If you decide to go this route, be careful to choose face images that were taken under an appropriate range of lighting conditions and pose angles. Those two factors play a huge role in how well your system will perform when presented with new faces. If the training gallery doesn't account for the properties of a probe image, you're going to get nonsense results. (I once trained an eigenface system on random pictures pulled down from the internet, and it gave me Bill Clinton as the strongest match for a picture of Elizabeth II, even though there was another picture of the Queen in the gallery. They both had white hair, were facing in the same direction, and were photographed under similar lighting conditions, and that was good enough for the computer.)
If you want to pull faces from multiple people in the same image, you're going to need a full system to detect faces, pull them into separate files, and preprocess them so that they're comparable with other faces drawn from other pictures.
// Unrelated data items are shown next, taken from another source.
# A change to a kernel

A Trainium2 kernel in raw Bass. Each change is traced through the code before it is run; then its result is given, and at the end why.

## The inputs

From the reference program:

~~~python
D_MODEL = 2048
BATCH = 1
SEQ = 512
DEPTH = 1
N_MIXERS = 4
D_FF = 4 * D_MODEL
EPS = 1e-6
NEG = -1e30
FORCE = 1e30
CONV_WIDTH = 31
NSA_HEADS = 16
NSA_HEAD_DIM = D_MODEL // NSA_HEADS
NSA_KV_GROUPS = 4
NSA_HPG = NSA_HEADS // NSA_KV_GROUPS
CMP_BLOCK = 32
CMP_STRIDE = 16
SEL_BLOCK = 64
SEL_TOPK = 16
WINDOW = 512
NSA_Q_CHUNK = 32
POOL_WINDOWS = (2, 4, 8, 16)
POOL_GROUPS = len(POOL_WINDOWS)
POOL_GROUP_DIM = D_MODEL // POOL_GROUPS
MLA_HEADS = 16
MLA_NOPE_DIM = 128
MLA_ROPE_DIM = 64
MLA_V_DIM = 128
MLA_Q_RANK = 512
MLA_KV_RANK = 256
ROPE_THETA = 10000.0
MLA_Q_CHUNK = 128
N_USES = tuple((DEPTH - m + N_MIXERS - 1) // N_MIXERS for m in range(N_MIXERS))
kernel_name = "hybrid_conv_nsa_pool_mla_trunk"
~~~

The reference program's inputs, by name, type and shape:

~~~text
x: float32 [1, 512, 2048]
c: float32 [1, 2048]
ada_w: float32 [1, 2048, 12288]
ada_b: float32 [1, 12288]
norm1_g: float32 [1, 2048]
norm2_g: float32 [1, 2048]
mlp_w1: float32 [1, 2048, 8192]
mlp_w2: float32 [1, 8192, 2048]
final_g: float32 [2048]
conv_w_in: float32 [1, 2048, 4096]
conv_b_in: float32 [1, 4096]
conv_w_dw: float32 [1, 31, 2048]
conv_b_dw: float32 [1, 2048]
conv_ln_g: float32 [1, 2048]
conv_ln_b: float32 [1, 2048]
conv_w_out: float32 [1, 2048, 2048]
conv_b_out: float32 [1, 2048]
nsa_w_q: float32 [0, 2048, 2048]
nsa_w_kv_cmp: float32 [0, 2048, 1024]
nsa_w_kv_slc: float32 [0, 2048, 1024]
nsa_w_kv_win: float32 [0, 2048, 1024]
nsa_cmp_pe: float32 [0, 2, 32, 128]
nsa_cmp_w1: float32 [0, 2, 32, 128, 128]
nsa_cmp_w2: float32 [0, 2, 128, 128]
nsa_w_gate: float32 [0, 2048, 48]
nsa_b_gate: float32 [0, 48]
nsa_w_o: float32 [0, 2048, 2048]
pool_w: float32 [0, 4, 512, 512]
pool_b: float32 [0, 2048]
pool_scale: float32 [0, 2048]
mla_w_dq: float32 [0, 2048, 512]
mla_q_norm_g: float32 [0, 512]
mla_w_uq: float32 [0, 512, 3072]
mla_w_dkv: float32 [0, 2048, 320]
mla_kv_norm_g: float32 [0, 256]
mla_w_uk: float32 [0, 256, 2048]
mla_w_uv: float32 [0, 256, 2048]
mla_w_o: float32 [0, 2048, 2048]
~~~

Those are all huge subjects in their own right. I've seen some good work done by people using skin color and texture-based methods to cut out image components that aren't faces, but these are also highly subject to variations in training data. Color casting is particularly hard to control, which is why grayscale conversion and/or wavelet representations of images are popular.
Machine learning is the keystone of many important processes in an FR system, so I can't stress the importance of good training data enough. There are a bunch of learning algorithms out there, but the most important one in my view is the naive Bayes classifier; the other methods converge on Bayes as the size of the training dataset increases, so you only need to get fancy if you plan to work with smaller datasets. Just remember that the quality of your training data will make or break the system as a whole, and as long as it's solid, you can pick whatever trees you like from the forest of algorithms that have been written to support the enterprise.
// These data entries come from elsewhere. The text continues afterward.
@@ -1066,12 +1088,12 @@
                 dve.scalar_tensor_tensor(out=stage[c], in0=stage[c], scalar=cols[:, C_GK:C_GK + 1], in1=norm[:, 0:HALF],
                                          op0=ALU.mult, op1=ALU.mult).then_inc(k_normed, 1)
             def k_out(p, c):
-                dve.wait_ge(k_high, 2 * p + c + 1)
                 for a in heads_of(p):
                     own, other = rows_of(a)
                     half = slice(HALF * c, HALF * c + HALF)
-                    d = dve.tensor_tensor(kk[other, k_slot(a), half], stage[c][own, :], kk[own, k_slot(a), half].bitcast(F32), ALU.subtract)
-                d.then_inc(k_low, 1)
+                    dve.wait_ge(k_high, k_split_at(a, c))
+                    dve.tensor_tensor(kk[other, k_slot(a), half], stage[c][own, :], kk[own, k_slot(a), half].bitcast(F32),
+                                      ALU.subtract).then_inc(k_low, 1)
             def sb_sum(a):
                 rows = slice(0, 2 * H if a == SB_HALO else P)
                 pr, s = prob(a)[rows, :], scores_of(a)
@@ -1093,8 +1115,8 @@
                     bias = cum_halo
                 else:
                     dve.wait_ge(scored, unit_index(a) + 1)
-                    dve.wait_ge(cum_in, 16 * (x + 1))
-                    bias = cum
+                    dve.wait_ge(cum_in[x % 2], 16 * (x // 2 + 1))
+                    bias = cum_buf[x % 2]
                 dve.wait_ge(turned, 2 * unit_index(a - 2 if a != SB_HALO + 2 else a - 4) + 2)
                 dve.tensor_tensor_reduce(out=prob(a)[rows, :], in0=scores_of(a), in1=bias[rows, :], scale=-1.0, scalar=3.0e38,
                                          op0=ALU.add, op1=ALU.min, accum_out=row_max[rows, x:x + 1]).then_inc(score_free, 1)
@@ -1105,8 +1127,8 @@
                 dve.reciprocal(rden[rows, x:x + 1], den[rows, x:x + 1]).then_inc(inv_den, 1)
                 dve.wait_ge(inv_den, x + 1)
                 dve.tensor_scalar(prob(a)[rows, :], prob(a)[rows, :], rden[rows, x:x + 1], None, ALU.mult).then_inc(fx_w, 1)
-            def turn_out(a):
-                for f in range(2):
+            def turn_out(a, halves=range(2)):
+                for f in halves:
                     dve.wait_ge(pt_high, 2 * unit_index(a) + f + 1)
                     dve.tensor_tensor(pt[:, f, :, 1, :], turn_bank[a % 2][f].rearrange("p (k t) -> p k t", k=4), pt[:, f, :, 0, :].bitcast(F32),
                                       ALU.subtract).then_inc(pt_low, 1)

EDIT: A good sanity check for your training data is to compute average faces for your probe and gallery images. (This is exactly what it sounds like; after controlling for image size, take the sum of the RGB channels for every image and divide each pixel by the number of images.) The better your preprocessing, the more human the average faces will look. If the two average faces look like different people -- different gender, ethnicity, hair color, whatever -- that's a warning sign that your training data may not be appropriate for what you have in mind.
Have a look at the Face Recognition Hompage - there are algorithms, papers, and even some source code.
There are many many different alghorithms out there. Basically what you are looking for is "computer vision". We had made a project in university based around facial recognition and detection. What you need to do is google extensively and try to understand all this stuff. There is a bit of mathematics involved so be prepared. First go to wikipedia. Then you will want to search for pdf publications of specific algorithms.
You can go a hard way - write an implementaion of all alghorithms by yourself. Or easy way - use some computer vision library like OpenCV or OpenVIDIA.
And actually it is not that hard to make something that will work. So be brave. A lot harder is to make a software that will work under different and constantly varying conditions. And that is where google won't help you. But I suppose you don't want to go that deep.